◆ Extracted entries ◆
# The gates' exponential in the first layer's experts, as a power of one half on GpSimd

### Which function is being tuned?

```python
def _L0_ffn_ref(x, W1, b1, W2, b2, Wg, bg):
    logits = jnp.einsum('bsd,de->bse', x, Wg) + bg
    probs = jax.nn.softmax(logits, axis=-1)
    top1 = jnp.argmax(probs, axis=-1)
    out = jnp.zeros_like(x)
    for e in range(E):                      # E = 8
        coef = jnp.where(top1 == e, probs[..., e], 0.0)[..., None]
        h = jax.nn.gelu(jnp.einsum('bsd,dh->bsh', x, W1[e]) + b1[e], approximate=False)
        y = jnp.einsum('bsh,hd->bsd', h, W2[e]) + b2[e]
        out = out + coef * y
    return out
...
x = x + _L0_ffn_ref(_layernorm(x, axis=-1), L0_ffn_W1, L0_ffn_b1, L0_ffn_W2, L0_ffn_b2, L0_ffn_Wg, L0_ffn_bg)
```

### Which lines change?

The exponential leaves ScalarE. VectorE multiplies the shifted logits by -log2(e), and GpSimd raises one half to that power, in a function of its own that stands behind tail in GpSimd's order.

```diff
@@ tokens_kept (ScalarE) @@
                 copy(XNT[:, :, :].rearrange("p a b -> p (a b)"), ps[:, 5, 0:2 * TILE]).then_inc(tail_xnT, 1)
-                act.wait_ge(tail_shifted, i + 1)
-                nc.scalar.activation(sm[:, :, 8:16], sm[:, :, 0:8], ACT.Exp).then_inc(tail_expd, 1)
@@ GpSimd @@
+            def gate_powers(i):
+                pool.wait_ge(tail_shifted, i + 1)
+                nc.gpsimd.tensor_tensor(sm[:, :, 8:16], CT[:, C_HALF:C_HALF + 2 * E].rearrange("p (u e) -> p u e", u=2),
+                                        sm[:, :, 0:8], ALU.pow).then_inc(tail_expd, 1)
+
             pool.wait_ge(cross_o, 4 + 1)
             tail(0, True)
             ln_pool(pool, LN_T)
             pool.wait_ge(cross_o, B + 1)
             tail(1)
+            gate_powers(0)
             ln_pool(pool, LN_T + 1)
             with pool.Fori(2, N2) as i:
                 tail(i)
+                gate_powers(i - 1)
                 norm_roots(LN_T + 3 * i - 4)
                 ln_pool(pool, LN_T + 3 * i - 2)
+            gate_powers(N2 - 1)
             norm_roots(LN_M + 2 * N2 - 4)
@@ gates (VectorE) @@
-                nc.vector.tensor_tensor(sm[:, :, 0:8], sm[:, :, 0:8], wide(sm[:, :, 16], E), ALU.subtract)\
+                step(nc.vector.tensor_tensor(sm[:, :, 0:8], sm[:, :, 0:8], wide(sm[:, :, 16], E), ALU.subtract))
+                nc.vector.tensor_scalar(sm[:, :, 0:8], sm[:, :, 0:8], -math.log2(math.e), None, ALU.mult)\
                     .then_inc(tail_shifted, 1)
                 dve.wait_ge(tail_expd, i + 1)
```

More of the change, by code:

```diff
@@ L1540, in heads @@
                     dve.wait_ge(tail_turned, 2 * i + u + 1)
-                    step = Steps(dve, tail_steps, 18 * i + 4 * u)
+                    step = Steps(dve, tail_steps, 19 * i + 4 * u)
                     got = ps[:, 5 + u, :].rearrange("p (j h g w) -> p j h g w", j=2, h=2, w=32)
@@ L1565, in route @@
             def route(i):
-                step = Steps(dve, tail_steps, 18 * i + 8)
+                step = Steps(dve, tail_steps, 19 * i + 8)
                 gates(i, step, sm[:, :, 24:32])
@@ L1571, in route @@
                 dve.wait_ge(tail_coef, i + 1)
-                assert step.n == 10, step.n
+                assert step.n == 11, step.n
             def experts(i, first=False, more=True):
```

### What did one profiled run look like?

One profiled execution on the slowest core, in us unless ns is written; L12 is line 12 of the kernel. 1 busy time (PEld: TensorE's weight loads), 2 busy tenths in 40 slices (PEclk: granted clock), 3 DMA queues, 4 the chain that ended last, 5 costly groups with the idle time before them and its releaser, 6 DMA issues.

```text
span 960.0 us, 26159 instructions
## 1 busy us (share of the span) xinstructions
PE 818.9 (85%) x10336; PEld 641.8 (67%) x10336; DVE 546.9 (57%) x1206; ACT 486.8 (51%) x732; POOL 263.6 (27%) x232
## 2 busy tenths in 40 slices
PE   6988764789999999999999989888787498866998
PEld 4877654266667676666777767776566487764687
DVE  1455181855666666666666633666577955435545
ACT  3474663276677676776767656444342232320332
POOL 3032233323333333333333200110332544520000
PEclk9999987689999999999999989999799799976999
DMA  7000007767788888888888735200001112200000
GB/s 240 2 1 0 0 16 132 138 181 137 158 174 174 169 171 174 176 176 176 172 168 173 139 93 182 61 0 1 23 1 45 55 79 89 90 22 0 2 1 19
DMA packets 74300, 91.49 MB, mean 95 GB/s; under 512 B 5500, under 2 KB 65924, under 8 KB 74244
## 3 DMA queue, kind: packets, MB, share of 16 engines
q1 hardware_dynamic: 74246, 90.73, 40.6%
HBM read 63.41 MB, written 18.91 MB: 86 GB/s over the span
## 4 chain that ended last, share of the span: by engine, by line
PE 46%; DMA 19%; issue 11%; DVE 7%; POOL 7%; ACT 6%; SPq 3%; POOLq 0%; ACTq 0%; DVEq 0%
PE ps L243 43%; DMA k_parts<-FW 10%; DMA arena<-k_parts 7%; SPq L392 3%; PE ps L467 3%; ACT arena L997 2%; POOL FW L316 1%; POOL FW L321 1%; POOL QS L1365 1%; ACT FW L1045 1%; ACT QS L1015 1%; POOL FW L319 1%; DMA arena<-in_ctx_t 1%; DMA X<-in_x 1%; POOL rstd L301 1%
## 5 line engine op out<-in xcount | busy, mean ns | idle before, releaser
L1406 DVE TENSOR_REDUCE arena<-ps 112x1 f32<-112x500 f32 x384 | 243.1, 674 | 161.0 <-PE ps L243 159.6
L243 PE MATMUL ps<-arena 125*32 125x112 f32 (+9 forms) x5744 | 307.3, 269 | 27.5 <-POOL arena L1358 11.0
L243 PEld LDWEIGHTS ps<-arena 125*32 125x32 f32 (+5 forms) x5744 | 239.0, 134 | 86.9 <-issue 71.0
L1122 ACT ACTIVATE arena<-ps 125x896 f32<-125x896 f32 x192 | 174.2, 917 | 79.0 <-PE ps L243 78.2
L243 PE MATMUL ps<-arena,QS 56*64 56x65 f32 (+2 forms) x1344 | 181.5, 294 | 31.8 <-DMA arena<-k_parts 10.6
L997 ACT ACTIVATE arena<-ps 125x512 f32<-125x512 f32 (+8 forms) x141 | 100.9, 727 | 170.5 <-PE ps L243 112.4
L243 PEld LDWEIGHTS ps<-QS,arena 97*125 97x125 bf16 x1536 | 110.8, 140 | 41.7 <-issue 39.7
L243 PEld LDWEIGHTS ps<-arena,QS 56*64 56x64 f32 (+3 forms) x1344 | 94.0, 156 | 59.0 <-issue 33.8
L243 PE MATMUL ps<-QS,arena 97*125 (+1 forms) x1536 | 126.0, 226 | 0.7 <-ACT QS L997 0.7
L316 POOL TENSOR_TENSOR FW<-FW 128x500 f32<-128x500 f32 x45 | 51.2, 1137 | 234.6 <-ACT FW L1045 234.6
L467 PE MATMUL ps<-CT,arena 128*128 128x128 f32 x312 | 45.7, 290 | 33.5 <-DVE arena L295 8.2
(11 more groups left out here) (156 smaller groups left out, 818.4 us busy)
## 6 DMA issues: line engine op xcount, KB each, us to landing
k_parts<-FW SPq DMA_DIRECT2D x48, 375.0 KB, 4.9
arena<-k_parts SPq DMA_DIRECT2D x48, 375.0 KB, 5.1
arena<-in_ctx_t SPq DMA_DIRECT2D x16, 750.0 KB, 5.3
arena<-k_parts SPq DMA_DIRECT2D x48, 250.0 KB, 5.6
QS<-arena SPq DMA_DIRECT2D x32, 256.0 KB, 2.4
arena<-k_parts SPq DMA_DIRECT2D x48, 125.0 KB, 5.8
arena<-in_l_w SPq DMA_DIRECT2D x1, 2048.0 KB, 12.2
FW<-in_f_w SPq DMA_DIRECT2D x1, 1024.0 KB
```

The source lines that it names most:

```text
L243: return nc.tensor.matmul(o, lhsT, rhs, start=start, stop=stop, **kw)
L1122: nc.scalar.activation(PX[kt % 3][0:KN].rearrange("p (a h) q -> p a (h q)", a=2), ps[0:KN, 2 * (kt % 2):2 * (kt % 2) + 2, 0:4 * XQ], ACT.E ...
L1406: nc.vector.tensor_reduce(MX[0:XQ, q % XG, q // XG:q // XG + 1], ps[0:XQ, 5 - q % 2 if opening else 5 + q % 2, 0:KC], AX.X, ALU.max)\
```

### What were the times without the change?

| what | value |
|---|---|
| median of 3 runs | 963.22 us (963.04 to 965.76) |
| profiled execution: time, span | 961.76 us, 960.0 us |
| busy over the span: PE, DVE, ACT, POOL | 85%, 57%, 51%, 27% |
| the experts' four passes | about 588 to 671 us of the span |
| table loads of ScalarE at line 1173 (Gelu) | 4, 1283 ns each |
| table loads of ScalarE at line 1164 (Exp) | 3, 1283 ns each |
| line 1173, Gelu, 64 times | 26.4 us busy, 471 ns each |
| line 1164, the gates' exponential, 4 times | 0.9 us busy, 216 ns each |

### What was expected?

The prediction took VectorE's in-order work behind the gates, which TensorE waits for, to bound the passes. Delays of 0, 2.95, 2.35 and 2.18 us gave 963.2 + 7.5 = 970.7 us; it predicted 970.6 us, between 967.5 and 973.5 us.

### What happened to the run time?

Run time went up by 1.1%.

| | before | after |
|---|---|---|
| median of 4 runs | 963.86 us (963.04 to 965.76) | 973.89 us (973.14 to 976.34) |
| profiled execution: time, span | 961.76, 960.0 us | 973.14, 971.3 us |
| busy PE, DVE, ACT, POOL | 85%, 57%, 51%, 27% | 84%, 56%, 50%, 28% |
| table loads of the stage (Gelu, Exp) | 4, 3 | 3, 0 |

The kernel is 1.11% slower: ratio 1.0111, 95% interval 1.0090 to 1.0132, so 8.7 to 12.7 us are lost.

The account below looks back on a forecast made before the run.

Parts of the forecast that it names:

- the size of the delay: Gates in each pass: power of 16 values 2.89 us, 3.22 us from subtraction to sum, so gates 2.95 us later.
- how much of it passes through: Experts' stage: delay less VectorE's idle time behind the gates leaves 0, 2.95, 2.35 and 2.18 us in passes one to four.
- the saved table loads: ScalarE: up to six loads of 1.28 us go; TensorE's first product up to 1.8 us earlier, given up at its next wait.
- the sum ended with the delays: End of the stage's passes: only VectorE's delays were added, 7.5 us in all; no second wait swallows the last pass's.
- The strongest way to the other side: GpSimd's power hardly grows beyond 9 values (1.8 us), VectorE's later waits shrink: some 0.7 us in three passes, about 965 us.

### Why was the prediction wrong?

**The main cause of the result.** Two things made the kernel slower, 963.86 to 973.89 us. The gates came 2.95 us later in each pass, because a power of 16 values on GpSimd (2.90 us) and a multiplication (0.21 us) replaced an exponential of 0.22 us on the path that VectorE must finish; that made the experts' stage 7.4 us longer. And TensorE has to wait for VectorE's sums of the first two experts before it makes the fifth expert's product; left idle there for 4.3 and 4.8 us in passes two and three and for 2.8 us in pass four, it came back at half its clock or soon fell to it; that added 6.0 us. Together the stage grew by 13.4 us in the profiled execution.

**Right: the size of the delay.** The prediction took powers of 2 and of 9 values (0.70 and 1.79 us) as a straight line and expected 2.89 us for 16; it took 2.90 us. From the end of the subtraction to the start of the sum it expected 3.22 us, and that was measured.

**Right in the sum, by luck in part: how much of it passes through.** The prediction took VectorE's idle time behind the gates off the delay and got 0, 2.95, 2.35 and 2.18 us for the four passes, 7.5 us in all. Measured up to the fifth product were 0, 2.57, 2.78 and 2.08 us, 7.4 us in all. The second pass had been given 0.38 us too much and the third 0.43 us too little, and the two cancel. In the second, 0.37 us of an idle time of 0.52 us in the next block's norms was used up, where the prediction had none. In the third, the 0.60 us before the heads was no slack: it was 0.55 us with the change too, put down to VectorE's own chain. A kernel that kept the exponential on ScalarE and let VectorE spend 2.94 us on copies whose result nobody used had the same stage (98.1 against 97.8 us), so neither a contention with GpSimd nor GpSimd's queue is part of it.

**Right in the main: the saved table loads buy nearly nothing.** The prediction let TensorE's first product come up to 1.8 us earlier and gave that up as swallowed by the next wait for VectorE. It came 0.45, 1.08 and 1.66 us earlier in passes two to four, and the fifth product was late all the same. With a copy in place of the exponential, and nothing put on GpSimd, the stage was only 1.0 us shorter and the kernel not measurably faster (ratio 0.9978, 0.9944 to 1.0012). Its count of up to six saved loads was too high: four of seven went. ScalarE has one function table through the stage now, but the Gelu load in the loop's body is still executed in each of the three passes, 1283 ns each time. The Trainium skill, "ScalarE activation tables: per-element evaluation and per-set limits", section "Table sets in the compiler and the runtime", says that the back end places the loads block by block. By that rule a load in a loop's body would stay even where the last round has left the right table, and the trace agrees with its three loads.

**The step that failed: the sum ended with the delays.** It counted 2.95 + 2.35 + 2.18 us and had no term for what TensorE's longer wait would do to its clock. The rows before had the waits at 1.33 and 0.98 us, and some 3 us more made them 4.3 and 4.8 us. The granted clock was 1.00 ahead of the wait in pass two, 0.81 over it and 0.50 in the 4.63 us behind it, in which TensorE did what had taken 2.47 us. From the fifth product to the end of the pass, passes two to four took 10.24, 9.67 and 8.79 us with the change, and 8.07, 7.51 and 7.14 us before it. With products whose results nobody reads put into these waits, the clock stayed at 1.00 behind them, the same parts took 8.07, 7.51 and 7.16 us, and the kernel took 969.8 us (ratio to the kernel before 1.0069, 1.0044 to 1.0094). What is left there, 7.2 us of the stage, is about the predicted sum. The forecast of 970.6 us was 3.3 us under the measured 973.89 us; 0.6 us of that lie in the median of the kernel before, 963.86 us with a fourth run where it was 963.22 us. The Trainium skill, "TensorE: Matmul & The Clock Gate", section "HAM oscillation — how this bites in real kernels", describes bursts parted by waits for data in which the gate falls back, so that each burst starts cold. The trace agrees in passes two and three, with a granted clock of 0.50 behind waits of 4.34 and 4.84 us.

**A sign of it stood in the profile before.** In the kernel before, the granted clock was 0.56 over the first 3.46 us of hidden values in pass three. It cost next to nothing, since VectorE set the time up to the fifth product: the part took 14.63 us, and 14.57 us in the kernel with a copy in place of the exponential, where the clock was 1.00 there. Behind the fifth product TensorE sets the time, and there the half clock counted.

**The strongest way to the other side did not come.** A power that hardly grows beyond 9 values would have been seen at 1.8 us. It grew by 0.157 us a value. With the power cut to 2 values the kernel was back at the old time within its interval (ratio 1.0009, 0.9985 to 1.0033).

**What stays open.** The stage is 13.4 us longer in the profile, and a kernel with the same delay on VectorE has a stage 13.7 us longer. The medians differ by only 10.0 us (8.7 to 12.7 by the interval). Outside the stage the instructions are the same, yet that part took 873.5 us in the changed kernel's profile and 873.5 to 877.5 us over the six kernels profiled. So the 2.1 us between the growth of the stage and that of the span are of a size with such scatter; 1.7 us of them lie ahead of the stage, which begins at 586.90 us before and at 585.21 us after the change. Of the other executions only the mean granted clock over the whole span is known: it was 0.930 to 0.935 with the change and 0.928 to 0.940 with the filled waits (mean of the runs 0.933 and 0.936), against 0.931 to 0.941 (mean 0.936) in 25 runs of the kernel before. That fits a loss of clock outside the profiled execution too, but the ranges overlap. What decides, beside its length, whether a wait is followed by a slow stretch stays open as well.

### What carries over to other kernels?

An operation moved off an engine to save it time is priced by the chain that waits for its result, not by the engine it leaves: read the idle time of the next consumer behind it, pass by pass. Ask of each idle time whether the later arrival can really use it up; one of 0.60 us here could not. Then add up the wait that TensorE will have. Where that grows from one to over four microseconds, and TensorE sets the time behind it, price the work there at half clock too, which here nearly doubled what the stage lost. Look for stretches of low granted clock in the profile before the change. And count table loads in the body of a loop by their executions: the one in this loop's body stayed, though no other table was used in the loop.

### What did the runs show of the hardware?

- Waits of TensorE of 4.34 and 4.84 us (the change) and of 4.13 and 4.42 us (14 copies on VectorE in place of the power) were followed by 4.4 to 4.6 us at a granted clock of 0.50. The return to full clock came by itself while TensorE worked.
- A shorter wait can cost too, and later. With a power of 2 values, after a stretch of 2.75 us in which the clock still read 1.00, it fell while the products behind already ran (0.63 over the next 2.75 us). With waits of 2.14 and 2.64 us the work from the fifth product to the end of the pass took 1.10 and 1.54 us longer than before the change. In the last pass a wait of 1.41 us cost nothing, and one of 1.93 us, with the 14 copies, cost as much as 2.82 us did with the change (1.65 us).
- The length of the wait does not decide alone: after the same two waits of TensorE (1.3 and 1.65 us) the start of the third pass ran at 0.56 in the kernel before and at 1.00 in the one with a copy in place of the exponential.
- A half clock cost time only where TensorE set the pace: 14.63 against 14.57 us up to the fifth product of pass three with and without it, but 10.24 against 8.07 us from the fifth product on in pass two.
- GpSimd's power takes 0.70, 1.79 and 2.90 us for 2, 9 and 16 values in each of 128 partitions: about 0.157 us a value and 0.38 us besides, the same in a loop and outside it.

◆ About this exercise ◆
Within the listing above, give again exactly every line from the line with "Exp) | 4, 3 | 3, 0 |" through the line with "- the sum ended", both included, and no other line.

◆ Response to this task ◆
| table loads of the stage (Gelu, Exp) | 4, 3 | 3, 0 |

The kernel is 1.11% slower: ratio 1.0111, 95% interval 1.0090 to 1.0132, so 8.7 to 12.7 us are lost.

The account below looks back on a forecast made before the run.

Parts of the forecast that it names:

- the size of the delay: Gates in each pass: power of 16 values 2.89 us, 3.22 us from subtraction to sum, so gates 2.95 us later.
- how much of it passes through: Experts' stage: delay less VectorE's idle time behind the gates leaves 0, 2.95, 2.35 and 2.18 us in passes one to four.
- the saved table loads: ScalarE: up to six loads of 1.28 us go; TensorE's first product up to 1.8 us earlier, given up at its next wait.
- the sum ended with the delays: End of the stage's passes: only VectorE's delays were added, 7.5 us in all; no second wait swallows the last pass's.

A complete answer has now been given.